By Matt Phelps - 28 September 2023

Autumn bird migration is in full swing now, with many summer visitors already well on their way south. Across the Weald to Waves corridor, we’ve seen some spectacular examples of this annual phenomenon in action, from short-eared owls to curlew sandpipers to cuckoos.

Cuckoos are one of the first summer migrants to depart the UK – because they don’t have to go through the business of having to actually rear their own young! One of the British Trust for Ornithology's Cuckoo Tracking Project tagged birds, Sayaan, decided to make his exit in mid-June by following the W2W corridor from Knepp, heading south-west to join the Arun Valley and down to Climping.

This just goes to prove how important the joining up of fragmented habitats is in terms of offering prospective breeding areas for cuckoos and other nationally declining species. The last we heard, Sayaan was still going strong and has reached Sudan. Unusually, he took a more easterly route than is typical for British cuckoos heading to Africa - most go via Italy.

The stretch of the corridor down to Shoreham has proved particularly lively in the past couple of weeks ... a very rare aquatic warbler was found at Beeding Brooks and red-backed shrikes have been spotted at Beeding Brooks and Mill Hill. The red-backed shrike sighting was particularly encouraging as we explore the potential for reintroduction of this species.

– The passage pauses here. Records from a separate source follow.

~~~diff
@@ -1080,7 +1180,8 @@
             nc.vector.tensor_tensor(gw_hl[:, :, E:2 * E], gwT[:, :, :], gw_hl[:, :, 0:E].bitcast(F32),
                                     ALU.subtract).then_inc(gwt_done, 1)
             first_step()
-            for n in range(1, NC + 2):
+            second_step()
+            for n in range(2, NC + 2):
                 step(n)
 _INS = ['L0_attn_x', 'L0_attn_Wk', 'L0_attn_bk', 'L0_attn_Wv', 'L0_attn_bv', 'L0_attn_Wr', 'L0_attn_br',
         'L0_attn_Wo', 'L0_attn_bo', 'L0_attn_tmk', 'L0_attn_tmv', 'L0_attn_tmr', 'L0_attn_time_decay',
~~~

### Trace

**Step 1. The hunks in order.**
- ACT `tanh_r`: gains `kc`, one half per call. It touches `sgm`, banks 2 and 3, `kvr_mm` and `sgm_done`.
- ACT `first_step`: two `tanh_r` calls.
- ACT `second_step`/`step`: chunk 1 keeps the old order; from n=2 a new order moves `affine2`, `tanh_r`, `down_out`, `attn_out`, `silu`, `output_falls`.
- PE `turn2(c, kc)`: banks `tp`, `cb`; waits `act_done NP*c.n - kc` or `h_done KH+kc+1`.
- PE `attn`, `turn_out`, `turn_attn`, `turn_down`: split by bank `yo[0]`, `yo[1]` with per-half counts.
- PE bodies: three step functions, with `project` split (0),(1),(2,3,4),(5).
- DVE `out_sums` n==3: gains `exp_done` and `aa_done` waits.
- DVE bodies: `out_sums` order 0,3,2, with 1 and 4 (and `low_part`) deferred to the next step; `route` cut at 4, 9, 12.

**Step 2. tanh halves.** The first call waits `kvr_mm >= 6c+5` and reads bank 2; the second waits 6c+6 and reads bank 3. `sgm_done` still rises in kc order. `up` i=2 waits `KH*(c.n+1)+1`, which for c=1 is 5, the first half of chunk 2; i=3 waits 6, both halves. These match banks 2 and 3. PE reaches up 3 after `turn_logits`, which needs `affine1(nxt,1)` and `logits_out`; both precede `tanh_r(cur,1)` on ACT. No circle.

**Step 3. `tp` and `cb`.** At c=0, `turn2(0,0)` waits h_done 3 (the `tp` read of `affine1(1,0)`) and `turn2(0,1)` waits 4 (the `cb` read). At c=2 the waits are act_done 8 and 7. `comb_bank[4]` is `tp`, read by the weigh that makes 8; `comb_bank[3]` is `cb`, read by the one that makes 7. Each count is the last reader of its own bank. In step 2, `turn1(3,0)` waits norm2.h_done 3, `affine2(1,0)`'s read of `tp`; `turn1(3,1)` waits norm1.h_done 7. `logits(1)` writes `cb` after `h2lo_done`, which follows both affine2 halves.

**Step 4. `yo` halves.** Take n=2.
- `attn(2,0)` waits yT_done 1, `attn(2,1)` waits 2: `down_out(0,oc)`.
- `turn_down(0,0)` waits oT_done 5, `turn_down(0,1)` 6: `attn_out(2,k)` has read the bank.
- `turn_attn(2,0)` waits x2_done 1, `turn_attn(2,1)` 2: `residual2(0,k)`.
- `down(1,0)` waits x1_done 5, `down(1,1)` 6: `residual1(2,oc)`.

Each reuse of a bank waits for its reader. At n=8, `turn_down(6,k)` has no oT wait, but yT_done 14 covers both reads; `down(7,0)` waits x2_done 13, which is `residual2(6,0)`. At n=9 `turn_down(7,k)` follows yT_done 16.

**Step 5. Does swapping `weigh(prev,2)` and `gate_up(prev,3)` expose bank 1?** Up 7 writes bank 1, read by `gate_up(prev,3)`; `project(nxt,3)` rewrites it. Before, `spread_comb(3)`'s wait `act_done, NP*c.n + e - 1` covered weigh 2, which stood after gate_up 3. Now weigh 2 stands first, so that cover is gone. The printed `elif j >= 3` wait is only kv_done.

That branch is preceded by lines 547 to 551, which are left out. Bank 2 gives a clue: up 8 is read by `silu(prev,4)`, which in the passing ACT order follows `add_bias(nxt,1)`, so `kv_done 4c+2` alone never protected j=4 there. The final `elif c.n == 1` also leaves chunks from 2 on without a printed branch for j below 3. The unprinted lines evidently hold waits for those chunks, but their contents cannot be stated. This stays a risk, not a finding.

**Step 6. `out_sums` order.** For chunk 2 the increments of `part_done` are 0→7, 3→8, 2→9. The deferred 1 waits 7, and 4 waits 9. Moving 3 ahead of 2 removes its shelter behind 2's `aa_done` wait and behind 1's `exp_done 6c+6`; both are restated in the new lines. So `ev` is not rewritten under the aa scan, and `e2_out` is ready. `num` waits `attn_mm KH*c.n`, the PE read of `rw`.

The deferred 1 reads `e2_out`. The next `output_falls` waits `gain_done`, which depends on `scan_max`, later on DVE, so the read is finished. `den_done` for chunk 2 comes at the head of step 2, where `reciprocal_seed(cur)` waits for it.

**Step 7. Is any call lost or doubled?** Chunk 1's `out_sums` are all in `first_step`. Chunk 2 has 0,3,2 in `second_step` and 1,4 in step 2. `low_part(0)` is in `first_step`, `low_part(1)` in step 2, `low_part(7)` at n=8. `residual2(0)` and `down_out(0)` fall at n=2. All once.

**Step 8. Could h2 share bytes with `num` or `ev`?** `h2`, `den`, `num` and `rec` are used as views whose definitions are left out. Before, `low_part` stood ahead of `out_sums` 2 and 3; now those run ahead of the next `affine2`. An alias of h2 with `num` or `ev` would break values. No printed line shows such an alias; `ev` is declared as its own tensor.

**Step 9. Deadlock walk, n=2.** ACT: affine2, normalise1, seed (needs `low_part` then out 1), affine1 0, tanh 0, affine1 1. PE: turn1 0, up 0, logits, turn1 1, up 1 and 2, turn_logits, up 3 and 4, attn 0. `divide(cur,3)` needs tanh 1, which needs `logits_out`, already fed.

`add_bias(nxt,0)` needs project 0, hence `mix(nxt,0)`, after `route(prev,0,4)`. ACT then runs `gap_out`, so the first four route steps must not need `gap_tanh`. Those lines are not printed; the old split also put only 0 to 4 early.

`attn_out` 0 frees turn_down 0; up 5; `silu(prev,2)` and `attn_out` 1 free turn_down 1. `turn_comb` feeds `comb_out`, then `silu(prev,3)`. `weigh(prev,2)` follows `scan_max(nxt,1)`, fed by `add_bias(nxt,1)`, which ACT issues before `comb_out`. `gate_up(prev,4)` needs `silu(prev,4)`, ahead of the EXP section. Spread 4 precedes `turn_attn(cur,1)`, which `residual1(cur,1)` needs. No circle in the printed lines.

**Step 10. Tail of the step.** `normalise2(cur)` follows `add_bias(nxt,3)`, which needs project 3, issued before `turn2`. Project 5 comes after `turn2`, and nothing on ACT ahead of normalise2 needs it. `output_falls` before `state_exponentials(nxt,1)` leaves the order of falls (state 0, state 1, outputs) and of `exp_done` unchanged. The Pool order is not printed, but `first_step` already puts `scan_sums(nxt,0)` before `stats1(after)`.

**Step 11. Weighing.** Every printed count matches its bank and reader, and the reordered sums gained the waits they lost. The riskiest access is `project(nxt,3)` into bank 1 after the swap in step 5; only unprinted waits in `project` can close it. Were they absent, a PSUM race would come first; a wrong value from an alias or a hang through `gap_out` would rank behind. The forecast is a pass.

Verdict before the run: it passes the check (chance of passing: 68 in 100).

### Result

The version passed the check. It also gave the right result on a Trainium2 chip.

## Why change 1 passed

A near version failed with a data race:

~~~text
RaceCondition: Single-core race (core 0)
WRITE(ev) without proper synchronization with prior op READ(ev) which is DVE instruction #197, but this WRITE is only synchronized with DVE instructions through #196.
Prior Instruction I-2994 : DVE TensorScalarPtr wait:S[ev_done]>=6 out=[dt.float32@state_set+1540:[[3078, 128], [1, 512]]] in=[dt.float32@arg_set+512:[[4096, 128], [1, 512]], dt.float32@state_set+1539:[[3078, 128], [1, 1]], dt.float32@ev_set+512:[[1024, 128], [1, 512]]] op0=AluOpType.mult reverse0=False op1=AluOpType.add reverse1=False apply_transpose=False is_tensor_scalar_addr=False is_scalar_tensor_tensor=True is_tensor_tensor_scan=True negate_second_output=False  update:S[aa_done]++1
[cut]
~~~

At Knepp, Penny Green and the ringing team have been very busy catching and processing a host of migratory birds passing through the wildlands. The particularly bountiful crop of wild fruit this year is clearly proving useful to species such as blackcap and whitethroat, many of which will nearly double their body weight before continuing on their journey.

Hundreds of birds can be ringed in a single day, for example on 16 September the team noted a total of 101 birds, around 80% of which were young blackcaps, enjoying a feast ahead of their first migration. Ringing these birds is important because we can find out where some of them end up in the months and years to come.

Hopefully we will welcome the young adults back to Sussex in 2024.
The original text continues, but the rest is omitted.